Medio Oriente :: 12/11/2013
Algunos países agresores pretenden recomponer las relaciones con Siria
El Gobierno sirio lejos de entusiasmarse se ha mostrado sin ningún tipo de interés de aceptar las disculpas de la monarquía del país gasífero

El gobierno de Qatar liderado por el emir Tamim bin Hamad al Zani comenzó a enviar señales a Damasco sobre su intención de modificar su política agresora para establecer nuevos vínculos con el Gobierno sirio del Presidente Bashar Al-Assad.
Hace más de dos años el Gobierno qatarí impulsó una política de confrontación directa en conjunto con Turquía y la Hermandad Musulmana contra el pueblo sirio. De ese modo fue uno de los principales financistas de los grupos mercenarios enrolados en el Ejército Sirio Libre (ESL). Esta tesitura de la monarquía y sus aliados estaba sujeta a un plan ambicioso de constituirse como el principal polo de influencia en la región. Pero el retiro del apoyo de Estados Unidos y la alianza de Arabia Saudita con el Estado sionista de Israel, sumado al fortalecimiento del eje de la resistencia –Siria, Irán y Hezbolláh-, han llevado a Doha y a Ankara a revisar su política hostil.

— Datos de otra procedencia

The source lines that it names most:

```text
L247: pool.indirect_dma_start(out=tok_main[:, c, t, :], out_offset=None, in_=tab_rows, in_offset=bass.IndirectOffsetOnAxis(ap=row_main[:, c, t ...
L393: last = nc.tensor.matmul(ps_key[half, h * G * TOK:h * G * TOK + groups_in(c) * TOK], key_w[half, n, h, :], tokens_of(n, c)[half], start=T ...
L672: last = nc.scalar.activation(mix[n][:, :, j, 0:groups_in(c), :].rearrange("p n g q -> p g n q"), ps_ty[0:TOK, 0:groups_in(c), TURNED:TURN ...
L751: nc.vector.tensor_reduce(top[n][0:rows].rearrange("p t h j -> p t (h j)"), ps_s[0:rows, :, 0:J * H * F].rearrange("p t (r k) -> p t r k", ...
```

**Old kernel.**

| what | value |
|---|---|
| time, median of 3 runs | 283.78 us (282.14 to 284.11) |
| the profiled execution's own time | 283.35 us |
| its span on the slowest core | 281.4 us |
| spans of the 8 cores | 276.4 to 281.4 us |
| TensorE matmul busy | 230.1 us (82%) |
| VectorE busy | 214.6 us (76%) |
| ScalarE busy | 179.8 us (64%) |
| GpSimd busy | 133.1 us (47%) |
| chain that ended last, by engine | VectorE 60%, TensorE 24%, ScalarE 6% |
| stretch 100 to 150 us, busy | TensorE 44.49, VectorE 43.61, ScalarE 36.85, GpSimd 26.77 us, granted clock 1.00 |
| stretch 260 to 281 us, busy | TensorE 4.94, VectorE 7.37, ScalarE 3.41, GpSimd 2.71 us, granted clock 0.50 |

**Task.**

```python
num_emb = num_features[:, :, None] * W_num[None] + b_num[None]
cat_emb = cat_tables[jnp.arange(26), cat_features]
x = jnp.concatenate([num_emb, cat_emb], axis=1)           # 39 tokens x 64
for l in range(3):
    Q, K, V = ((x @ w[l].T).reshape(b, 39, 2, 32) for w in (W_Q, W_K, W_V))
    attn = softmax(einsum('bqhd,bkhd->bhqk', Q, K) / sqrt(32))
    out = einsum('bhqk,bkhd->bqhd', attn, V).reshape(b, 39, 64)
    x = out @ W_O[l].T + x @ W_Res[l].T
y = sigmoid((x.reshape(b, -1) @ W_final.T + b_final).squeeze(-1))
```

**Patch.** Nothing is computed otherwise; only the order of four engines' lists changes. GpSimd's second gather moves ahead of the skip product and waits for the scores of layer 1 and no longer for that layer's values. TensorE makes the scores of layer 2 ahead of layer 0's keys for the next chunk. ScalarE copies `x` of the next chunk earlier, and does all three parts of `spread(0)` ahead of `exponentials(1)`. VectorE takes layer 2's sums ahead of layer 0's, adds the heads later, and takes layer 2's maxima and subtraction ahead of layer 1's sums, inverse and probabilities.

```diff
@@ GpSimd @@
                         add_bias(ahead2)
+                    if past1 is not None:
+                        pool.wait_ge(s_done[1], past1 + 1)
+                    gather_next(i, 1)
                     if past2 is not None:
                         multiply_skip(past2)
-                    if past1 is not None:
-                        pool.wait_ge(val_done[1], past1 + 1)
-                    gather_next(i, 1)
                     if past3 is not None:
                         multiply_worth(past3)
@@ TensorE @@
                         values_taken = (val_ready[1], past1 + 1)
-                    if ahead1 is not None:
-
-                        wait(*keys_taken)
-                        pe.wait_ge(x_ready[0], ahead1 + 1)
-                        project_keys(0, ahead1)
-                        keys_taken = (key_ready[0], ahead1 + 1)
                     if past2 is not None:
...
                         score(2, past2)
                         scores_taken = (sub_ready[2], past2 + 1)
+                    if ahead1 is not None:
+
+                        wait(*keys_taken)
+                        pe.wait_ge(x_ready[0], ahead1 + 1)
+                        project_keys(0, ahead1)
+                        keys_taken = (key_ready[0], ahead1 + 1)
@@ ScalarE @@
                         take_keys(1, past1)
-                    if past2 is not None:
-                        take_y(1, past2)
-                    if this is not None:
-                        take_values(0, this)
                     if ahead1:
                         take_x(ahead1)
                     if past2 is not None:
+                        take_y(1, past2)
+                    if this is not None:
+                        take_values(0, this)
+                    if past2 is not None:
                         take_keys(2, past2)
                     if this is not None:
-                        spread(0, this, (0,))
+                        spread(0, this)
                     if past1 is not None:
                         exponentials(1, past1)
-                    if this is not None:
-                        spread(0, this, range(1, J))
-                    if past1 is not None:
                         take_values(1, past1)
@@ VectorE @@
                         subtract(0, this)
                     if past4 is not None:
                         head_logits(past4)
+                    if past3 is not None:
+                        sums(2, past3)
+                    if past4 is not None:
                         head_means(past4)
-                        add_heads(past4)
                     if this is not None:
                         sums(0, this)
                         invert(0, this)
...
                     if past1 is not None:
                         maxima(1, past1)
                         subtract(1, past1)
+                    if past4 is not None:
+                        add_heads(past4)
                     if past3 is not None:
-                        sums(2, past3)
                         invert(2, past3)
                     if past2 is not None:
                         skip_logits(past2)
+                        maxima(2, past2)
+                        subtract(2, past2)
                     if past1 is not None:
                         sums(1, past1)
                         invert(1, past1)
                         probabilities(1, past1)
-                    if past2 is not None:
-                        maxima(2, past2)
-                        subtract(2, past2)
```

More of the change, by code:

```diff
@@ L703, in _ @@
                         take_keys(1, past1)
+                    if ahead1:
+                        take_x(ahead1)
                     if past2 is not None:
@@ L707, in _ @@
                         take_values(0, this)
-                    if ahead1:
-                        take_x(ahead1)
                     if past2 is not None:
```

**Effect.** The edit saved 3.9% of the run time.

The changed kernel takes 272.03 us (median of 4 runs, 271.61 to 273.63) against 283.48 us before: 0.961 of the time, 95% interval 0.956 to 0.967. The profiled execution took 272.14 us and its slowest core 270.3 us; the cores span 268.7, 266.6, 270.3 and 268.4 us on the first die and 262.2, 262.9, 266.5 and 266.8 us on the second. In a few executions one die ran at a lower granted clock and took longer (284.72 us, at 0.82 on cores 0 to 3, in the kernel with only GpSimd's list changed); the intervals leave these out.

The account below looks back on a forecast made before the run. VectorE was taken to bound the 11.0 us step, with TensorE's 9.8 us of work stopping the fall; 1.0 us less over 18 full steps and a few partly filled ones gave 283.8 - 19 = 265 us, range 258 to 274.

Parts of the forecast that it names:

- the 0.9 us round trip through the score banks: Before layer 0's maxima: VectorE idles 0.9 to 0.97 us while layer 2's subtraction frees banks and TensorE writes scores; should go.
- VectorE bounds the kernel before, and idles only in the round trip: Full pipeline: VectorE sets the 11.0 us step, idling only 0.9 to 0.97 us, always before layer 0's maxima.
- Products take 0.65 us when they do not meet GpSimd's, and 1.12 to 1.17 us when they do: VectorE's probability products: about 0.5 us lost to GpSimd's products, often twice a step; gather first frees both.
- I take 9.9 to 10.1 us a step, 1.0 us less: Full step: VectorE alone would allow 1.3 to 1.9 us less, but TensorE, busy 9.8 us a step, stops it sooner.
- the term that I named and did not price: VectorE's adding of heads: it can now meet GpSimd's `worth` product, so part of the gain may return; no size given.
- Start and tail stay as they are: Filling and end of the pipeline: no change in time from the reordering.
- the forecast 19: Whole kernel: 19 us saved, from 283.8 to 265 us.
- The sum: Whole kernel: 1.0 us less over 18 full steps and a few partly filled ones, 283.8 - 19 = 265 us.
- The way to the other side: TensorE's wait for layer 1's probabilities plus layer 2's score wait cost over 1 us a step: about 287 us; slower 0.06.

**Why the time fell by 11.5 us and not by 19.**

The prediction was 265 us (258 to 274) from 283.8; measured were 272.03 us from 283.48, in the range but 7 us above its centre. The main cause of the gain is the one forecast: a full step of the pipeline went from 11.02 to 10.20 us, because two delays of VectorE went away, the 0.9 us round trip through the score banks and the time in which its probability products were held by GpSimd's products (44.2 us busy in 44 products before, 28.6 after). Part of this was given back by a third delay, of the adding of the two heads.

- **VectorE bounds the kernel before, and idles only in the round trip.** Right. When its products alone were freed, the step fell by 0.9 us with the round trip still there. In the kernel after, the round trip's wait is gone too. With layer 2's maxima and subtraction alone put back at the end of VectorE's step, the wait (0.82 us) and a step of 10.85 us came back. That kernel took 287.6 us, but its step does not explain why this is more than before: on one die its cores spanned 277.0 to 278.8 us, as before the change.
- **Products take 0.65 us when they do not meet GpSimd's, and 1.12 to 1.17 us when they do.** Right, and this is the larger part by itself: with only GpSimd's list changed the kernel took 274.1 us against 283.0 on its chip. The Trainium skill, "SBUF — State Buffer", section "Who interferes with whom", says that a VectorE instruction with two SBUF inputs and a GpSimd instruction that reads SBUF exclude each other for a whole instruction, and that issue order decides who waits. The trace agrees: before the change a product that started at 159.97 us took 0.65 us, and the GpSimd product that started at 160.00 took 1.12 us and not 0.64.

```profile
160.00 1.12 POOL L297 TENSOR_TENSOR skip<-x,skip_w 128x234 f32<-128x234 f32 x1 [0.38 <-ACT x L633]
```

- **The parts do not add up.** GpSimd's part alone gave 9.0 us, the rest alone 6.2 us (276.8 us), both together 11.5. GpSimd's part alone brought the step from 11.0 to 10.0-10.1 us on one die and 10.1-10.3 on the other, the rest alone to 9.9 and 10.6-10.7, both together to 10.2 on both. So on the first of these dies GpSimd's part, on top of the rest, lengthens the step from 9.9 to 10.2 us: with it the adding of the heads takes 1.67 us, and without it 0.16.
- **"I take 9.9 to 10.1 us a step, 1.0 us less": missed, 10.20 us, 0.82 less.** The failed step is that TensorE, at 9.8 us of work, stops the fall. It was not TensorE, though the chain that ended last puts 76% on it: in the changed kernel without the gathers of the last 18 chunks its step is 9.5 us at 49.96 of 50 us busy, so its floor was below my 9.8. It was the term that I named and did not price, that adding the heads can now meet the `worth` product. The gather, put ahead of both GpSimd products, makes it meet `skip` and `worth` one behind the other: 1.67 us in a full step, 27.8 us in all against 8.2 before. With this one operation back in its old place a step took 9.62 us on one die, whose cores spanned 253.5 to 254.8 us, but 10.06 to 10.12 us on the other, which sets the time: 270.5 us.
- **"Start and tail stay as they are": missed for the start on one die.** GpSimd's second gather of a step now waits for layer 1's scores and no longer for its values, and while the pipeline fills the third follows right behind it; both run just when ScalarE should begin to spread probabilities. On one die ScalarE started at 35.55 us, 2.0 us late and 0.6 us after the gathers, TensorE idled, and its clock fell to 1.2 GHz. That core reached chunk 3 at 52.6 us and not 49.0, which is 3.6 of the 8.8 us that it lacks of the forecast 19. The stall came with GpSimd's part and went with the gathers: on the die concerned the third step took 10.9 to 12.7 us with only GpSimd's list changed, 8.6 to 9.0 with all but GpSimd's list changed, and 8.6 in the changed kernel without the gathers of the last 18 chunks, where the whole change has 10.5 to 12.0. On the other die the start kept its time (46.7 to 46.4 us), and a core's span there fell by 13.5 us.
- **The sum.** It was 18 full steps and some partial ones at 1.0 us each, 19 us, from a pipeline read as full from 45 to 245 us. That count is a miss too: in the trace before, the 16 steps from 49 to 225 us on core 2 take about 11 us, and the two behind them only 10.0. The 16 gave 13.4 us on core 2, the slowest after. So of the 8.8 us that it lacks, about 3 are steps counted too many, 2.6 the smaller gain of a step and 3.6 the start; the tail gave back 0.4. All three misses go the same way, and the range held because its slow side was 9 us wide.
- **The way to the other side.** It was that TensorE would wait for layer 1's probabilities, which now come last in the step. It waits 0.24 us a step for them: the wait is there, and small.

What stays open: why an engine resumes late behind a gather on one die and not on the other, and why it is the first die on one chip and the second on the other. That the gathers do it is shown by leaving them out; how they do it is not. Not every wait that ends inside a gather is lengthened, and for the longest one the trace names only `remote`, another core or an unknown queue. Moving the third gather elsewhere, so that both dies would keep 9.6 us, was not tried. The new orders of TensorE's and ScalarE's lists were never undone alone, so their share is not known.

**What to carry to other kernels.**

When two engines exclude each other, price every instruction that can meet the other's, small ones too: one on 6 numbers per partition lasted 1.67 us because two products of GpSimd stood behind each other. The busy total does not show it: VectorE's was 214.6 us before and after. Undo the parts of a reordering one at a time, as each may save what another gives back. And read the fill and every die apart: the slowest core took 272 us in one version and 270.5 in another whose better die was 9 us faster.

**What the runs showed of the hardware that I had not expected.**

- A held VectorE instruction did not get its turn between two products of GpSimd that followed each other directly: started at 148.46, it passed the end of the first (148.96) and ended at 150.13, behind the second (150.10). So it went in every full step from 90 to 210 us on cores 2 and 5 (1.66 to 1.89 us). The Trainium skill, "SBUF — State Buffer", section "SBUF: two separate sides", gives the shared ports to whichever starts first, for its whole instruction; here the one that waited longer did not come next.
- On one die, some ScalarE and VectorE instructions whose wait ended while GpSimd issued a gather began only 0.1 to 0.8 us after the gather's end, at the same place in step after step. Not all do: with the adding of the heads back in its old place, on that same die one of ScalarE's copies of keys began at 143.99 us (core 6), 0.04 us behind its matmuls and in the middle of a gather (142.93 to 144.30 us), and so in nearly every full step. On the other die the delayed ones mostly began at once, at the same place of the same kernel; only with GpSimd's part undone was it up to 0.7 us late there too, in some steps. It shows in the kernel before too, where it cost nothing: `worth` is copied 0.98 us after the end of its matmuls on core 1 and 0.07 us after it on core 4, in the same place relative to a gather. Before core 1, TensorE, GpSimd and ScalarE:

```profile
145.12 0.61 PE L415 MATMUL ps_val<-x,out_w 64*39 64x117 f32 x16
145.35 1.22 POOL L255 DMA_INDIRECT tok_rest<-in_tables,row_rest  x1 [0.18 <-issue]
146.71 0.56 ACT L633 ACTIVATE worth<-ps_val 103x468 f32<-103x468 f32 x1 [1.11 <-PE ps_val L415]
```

La liberación de los nueve rehenes libaneses, realizada en parte con la mediación qatarí, fue el comienzo de una serie de mensajes de cambio de actitud para restaurar las relaciones bilaterales con Siria. Según distintos medios de información Qatar ha utilizado varios canales de contacto a través de los cuales ha realizado varias ofertas a Siria, donde los principales elementos volcados son cese de la campaña mediática de la cadena Al Yazira contra el Estado sirio y comprometerse a financiar el proceso de reconstrucción de Siria. Además, de interceder sobre varios grupos mercenarios para garantizar su presencia en Ginebra II.
Pero el Gobierno sirio lejos de entusiasmarse con la recomposición de las relaciones con Qatar se ha mostrado sin ningún tipo de interés de aceptar las disculpas de la monarquía del país gasífero. En ese sentido el Presidente Bashar Al-Assad cree que el daño causado por Qatar es irreparable en el corto plazo, ya que fue uno de los principales responsables del derramamiento de sangre en su país, que le costó la vida a decenas de miles de ciudadanos sirios y la destrucción de varias ciudades.
La imposibilidad de derrocar a Al-Assad luego de dos años de guerra impuesta a través de miles de mercenarios extranjeros, está comenzando a repercutir en varios países agresores, que además de Qatar, se refleja en Turquía que comenzó a cerra su frontera a los mercenarios y de Kuwait que pretende restablecer relaciones diplomáticas con el Estado sirio.